Da Redação
A nova embarcação, Oyvon, foi reformada e equipada para resgatar os sobreviventes que cruzam uma das rotas migratórias mais mortais do mundo
A organização humanitária internacional Médicos Sem Fronteiras (MSF) anunciou hoje (12/11), a retomada de suas atividades de busca e salvamento no mar Mediterrâneo central, quase um ano após ter sido forçada a encerrar as operações.
MSF está lançando seu novo navio de resgate, Oyvon, que significa “esperança para a ilha” em norueguês. A embarcação foi reformada e equipada para realizar salvamentos em uma das rotas migratórias mais mortais do mundo. O Oyvon foi anteriormente utilizado como navio-ambulância na Noruega.
“Como uma organização médica e humanitária, nosso compromisso de estar presente no mar e apoiar as pessoas em movimento é inabalável”, afirma Juan Matias Gil, representante das operações de resgaste e salvamento de MSF. “Voltamos para cumprir o dever de resgatar aqueles que se encontram em perigo no mar — pessoas forçadas a pegar botes e embarcações que não estão em condições de navegar, após terem enfrentado condições deploráveis e desumanas, detenção arbitrária, abuso e extorsões na Líbia.”
Políticas restritivas tornaram os trabalhos de busca e salvamento quase impossíveis
A organização foi forçada a interromper as atividades de resgate com seu navio anterior, o Geo Barents, em dezembro de 2024, após mais de dois anos operando sob leis e políticas italianas restritivas, principalmente, o Decreto Piantedosi e a prática de desembarque de sobreviventes em portos distantes. Essas regras tornaram inviável o trabalho do Geo Barents, que, apesar de capacidade para até 700 pessoas a bordo, era rotineiramente direcionado a portos distantes, transportando apenas cerca de 50 sobreviventes.
“A decisão de MSF de enviar uma embarcação menor e mais rápida é uma resposta estratégica às leis e práticas restritivas e obstrutivas impostas pelo governo italiano, que visa especificamente embarcações de resgate humanitário”, acrescenta Gil.
Ao retornar ao Mediterrâneo Central, MSF também pretende relatar e documentar as experiências de pessoas que fogem da Líbia, reunindo seus testemunhos sobre as interceptações violentas no mar realizadas pela Guarda Costeira Líbia e por outros atores.
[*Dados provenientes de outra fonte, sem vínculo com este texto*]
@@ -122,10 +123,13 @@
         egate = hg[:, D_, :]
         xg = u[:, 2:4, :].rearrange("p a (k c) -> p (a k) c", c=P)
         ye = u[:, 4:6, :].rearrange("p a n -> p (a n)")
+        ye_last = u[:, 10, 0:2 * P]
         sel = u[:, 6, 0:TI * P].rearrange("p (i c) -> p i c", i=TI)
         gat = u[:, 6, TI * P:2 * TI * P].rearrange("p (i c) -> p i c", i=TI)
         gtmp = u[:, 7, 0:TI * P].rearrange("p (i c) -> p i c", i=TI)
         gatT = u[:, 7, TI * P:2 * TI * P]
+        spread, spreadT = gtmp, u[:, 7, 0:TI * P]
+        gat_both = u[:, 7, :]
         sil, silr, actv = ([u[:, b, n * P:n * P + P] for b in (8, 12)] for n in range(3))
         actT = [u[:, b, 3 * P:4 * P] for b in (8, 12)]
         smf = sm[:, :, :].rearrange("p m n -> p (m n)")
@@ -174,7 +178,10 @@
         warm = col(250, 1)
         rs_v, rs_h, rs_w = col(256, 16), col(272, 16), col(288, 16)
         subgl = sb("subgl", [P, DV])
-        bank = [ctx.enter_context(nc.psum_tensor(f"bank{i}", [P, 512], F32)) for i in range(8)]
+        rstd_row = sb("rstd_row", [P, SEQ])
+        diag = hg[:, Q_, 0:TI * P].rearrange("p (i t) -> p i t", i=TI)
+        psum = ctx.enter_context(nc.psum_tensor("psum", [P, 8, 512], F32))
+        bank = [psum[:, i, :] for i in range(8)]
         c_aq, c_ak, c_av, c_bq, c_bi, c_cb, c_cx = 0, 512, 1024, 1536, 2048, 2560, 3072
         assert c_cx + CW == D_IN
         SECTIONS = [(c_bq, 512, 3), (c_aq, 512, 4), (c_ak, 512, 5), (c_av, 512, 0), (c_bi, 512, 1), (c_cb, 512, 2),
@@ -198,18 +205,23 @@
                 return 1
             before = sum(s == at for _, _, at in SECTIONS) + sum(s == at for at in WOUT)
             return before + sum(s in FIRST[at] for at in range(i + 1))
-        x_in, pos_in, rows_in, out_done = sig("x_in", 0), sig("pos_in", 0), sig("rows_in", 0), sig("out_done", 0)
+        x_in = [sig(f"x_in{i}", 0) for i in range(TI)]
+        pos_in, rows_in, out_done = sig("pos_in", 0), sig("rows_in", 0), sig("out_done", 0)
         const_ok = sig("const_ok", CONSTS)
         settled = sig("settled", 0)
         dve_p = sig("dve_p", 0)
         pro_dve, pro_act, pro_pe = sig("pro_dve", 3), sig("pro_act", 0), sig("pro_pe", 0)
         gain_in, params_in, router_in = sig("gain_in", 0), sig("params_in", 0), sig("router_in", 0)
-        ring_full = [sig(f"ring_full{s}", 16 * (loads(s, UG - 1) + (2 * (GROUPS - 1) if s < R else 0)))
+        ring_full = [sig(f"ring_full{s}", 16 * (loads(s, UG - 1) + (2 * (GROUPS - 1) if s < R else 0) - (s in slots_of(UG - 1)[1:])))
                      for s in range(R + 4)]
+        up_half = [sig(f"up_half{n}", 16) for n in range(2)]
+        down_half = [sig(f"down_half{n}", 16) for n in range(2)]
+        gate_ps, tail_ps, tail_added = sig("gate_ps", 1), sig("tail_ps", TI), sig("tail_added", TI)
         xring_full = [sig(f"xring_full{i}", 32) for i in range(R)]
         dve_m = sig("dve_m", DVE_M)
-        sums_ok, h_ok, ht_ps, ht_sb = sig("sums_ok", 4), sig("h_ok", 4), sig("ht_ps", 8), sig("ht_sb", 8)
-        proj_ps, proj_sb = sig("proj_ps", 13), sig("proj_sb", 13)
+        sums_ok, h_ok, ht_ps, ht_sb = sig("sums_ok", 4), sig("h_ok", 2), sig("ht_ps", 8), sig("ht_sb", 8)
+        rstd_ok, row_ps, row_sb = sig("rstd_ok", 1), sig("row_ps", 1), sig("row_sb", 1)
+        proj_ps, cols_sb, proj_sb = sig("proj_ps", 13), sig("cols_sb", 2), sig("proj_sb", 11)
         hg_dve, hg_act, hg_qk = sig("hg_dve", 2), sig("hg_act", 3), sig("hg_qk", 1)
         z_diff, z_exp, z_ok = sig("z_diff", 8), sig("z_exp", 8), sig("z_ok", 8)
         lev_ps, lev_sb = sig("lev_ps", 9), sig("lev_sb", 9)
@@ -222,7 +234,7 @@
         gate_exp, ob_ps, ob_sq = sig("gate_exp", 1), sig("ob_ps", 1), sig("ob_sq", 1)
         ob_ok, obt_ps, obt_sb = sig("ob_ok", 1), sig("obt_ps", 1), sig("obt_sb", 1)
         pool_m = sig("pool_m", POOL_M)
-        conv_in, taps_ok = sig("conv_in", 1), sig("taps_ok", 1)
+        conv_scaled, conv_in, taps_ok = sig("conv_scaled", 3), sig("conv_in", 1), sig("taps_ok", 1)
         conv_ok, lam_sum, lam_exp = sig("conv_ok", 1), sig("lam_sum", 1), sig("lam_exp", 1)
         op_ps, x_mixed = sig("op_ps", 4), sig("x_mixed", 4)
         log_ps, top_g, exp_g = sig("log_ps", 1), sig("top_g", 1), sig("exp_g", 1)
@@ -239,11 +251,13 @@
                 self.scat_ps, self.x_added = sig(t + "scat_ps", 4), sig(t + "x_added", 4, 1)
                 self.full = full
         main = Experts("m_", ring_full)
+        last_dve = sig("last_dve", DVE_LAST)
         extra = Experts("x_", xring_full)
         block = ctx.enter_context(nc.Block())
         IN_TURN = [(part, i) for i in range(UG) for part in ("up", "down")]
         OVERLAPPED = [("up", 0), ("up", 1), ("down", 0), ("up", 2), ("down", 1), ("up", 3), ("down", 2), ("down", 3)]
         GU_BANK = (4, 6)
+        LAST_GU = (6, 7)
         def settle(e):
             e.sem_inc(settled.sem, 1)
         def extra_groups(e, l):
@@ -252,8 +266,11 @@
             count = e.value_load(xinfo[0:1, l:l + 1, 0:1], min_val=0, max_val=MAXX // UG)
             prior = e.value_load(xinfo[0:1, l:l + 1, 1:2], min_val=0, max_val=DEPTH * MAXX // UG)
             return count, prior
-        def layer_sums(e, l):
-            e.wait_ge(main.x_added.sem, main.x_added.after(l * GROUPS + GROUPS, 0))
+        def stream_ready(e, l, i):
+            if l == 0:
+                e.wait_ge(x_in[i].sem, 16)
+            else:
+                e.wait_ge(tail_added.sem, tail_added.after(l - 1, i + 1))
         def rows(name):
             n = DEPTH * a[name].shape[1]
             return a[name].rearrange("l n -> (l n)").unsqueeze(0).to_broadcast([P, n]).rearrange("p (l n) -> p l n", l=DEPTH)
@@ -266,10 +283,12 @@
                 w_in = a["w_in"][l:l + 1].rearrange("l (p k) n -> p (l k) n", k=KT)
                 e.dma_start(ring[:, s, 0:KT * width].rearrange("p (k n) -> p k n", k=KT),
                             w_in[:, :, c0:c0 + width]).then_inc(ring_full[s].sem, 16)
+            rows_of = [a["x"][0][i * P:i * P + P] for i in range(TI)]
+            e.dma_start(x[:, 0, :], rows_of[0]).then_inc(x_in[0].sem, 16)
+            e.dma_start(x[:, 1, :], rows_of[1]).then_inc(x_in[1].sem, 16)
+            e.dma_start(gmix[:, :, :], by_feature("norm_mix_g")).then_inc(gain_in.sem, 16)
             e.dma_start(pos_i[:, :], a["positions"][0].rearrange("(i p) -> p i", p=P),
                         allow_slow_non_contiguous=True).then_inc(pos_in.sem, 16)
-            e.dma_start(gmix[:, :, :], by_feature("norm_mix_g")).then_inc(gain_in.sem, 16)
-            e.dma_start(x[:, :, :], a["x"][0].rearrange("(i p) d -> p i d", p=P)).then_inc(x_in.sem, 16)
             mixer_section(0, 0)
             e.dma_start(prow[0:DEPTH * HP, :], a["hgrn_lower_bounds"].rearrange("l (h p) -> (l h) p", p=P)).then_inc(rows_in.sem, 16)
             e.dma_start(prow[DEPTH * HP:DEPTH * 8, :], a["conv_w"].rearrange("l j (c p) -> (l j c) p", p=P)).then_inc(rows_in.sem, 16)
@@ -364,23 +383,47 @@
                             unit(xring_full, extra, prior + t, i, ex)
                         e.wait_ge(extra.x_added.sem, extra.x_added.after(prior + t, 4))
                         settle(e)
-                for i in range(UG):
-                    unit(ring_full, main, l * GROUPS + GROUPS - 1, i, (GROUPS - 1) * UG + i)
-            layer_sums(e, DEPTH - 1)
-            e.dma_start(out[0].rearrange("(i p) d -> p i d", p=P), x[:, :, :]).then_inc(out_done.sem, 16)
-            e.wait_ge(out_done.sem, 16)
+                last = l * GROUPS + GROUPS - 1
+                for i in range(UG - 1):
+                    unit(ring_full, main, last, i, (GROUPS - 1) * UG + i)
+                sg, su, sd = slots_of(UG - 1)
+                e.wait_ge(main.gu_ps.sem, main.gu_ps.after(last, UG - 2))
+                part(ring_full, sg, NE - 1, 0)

A organização também buscará registrar os casos de retorno forçado à Líbia, prática reconhecida pelos tribunais italianos e por órgãos das Nações Unidas como violação do direito marítimo internacional, dos direitos humanos e do direito dos refugiados.
Nos últimos meses, houve um aumento nos ataques violentos em águas internacionais cometidos pela Guarda Costeira da Líbia e por outros grupos armados contra pessoas que cruzam o Mediterrâneo. As embarcações de resgate humanitário também foram alvos dessas ações.
A tripulação de MSF a bordo do Oyvon inclui um médico e uma enfermeira para fornecer cuidados médicos em situações de risco de vida e tratar pessoas com hipotermia, inalação de combustível, queimaduras, bem como ferimentos que possam ter sofrido no ciclo de abuso e detenção na Líbia.
Notas para o editor:
O Mediterrâneo Central continua sendo uma das rotas de migração mais mortais do mundo, de acordo com a Agência das Nações Unidas para a Migração (OIM)[1], pelo menos 25.630 homens, mulheres e crianças morreram ou desapareceram neste trecho do mar desde 2014. Desse total, 1.810 somente em 2024. Isso significa que, em média, 5 pessoas morreram todos os dias, tornando 2024 o segundo ano mais mortal já registrado desde 2017.
MSF participa ativamente das atividades de busca e resgate no Mediterrâneo Central desde 2015, trabalhando em nove embarcações de resgate diferentes (sozinha ou em parceria com outras ONGs) e já resgatou mais de 94.200 pessoas.
Em janeiro de 2023, o Decreto Piantedosi (Decreto-Lei nº 1/2023) introduziu na Itália um novo conjunto de regras aplicáveis exclusivamente a embarcações de resgate civis, além de prever sanções pelo descumprimento dessas normas, que variam de 10 a 20 dias de detenção no porto até o confisco da embarcação.
Desde a implementação do punitivo Decreto Piantedosi, o Geo Barents foi penalizado quatro vezes, totalizando 160 dias de detenção. Entre dezembro de 2022 e dezembro de 2024, essas medidas obstrutivas também forçaram o navio a percorrer 64.966 quilômetros adicionais e permanecer 163 dias a mais no mar para chegar a portos distantes, no norte da Itália, a fim de desembarcar os sobreviventes resgatados — em vez de fazê-lo em portos mais próximos, no sul.